The only way I could be clearer is if I only shared one scenario. When you share only one scenario it offers some sense of security to newer traders, I assume. But that can be a fake sense of security. Having only one scenario means I am certain what the market will do next. I am not. Being certain means you know 100% what the market will do next and that is really silly to think in those terms. We need more scenarios to be prepared, not less.
Other things on my radar
GME
GME was a stellar call by me here in the Substack when I called the short squeeze in March 4th newsletter when it was 12 dollars.
Along the way I also shared several important updates -
Avoiding FOMO at $70. Before it falls to $30.
Support at $33 before moves to $42.
And recently resistance at $40 before it was cut in half over Thursday and Friday trading days.
Look this is a 5-6 billion dollar company that has probably led to tens of billions in losses for both retail and institutional traders. At the same time, it has made profits also for savvy traders.
These short squeezes have wave like behaviors. A lot of folks may be thinking it is the retail traders doing all this havoc on institutional traders. I beg to differ. Retail makes very little impact on overall scheme of things. It is the institutions versus other institutions. Based on my interaction with retail crowd, I think retail is not much interested or active in GME at the moment. Which means they did not cause the short squeeze at the first place. Which means they have little to no role to play in next week or so of GME action.

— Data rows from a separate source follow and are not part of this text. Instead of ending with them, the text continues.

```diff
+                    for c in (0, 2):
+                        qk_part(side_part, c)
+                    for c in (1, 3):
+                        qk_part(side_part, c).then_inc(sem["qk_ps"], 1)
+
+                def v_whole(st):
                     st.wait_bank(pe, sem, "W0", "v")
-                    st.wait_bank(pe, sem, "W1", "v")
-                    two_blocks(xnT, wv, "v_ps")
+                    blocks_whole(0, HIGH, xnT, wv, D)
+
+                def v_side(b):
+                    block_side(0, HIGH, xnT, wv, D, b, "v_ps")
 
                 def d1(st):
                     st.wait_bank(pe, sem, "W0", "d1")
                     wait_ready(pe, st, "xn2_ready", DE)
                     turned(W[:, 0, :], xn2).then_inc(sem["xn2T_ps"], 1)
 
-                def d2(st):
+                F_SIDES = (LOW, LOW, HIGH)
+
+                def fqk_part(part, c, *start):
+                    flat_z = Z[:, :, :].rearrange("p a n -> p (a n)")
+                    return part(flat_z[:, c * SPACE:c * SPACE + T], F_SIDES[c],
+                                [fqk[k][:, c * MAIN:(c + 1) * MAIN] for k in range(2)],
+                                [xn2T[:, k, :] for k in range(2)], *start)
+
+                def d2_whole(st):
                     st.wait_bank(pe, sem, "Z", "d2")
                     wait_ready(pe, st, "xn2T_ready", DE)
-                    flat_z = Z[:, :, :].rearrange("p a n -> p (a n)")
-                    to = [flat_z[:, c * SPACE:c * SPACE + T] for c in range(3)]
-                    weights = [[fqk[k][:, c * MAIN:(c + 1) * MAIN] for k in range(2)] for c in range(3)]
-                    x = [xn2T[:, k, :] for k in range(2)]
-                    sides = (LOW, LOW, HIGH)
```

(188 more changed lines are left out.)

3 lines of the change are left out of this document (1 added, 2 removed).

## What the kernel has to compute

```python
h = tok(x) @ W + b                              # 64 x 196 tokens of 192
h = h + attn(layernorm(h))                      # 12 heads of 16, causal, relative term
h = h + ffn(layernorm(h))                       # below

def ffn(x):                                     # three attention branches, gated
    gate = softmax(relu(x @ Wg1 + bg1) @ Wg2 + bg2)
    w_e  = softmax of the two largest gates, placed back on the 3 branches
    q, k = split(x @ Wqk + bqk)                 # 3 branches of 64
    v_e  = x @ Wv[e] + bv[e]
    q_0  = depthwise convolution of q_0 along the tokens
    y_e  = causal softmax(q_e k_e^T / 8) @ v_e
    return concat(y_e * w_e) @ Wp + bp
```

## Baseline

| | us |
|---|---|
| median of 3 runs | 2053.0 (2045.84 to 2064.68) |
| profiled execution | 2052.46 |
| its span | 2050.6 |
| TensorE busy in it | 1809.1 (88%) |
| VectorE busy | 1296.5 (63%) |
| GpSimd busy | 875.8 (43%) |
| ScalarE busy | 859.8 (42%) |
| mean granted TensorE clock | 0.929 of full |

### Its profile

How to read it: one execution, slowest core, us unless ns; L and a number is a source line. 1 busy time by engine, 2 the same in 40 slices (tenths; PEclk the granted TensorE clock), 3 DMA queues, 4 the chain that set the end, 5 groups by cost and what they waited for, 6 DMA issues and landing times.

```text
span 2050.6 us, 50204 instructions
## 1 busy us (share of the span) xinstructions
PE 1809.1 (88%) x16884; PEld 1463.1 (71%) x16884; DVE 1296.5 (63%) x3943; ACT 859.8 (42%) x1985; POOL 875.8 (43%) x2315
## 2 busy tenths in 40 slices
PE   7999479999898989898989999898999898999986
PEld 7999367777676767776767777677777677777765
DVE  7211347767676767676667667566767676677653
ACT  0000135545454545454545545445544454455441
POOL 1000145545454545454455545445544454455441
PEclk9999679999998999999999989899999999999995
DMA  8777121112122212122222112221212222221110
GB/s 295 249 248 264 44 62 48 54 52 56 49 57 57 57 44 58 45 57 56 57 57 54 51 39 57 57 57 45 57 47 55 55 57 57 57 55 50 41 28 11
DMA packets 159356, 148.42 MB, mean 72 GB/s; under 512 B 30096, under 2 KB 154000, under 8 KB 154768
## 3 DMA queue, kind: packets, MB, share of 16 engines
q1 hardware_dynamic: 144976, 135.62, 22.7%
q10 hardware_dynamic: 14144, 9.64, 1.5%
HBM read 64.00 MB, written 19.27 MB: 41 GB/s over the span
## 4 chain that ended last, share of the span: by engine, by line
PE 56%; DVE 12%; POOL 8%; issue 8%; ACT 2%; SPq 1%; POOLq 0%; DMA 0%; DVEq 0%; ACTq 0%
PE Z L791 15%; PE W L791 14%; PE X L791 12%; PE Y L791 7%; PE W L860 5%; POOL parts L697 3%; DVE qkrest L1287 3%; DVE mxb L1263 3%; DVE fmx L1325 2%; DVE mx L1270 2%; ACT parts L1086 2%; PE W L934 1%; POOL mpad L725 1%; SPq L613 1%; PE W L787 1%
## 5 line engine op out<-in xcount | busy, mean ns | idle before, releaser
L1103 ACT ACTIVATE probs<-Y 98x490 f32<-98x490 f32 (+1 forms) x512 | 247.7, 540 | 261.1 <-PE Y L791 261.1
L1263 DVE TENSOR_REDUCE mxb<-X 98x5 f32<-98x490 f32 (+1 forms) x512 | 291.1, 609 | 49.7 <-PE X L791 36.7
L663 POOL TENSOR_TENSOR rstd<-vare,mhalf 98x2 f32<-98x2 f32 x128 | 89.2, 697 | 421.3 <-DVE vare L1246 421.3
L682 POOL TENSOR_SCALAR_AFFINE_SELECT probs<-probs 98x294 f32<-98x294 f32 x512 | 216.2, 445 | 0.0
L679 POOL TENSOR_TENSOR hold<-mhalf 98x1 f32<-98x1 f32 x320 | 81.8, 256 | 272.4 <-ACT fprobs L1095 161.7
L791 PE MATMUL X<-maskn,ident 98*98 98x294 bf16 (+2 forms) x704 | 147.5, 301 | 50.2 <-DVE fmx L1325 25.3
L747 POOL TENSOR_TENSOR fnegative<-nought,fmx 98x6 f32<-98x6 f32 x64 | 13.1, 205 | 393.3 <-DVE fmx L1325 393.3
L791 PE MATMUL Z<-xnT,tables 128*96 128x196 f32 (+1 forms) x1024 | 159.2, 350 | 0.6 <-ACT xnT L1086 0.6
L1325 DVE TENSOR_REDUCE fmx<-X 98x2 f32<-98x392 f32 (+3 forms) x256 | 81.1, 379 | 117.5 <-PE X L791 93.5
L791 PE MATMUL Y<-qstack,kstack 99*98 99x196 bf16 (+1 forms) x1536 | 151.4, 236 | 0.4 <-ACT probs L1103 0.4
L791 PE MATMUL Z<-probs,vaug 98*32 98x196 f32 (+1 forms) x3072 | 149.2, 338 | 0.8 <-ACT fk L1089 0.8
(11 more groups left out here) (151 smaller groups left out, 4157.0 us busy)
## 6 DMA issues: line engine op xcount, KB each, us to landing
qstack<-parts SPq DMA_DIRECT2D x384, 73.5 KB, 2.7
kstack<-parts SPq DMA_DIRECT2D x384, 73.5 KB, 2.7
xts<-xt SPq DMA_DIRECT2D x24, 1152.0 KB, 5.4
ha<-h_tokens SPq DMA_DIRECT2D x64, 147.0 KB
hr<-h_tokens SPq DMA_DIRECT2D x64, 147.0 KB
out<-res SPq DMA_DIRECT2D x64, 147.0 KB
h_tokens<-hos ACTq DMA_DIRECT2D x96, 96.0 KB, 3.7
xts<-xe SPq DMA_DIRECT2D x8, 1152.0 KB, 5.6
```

So, I think if $20 holds (it is $22), we could retest that 32-33 area on GME.
Some one super new to trading will instead like to read this above statement rephrased as “GME will now trade 33 dollars. To the moon. All in!” :) ! It is simply not gonna happen. This is not how any of this works. You have Reddit for such 100% guaranteed insights. Sorry to disappoint anyone expecting certainty in a fundamentally uncertain environment ;).
However, ultimately if GME begins to find acceptance above 32-33, I believe this stock could run higher above $40.
TSLA
You cannot talk about MEME frenzy like AMC, FFIE and GME without talking about TSLA.
Tesla is the Biggest Meme of them all. It is the Mother of all Memes.
It has had a roller coaster ride in last few weeks and is now trading near 175.
My Line in Sand on TSLA is 170. I think as long as see 170 hold, this is headed higher into 190-195 area. If the Meme frenzy takes hold again in next week or two, I think TSLA option IV is quite underrated at the moment. As these IVs are repriced, this could lead to an increase in price of underlying calls in TSLA.
ZIM
ZIM is another candidate for “meme frenzy”. It is now 18 dollars or so. I think 16 dollar level is important on ZIM. If 16 holds, I see ZIM trade into 20 and a Daily close above 20 could lead to a test of 22-24 on this name.
This is it for now. Have a great week ahead!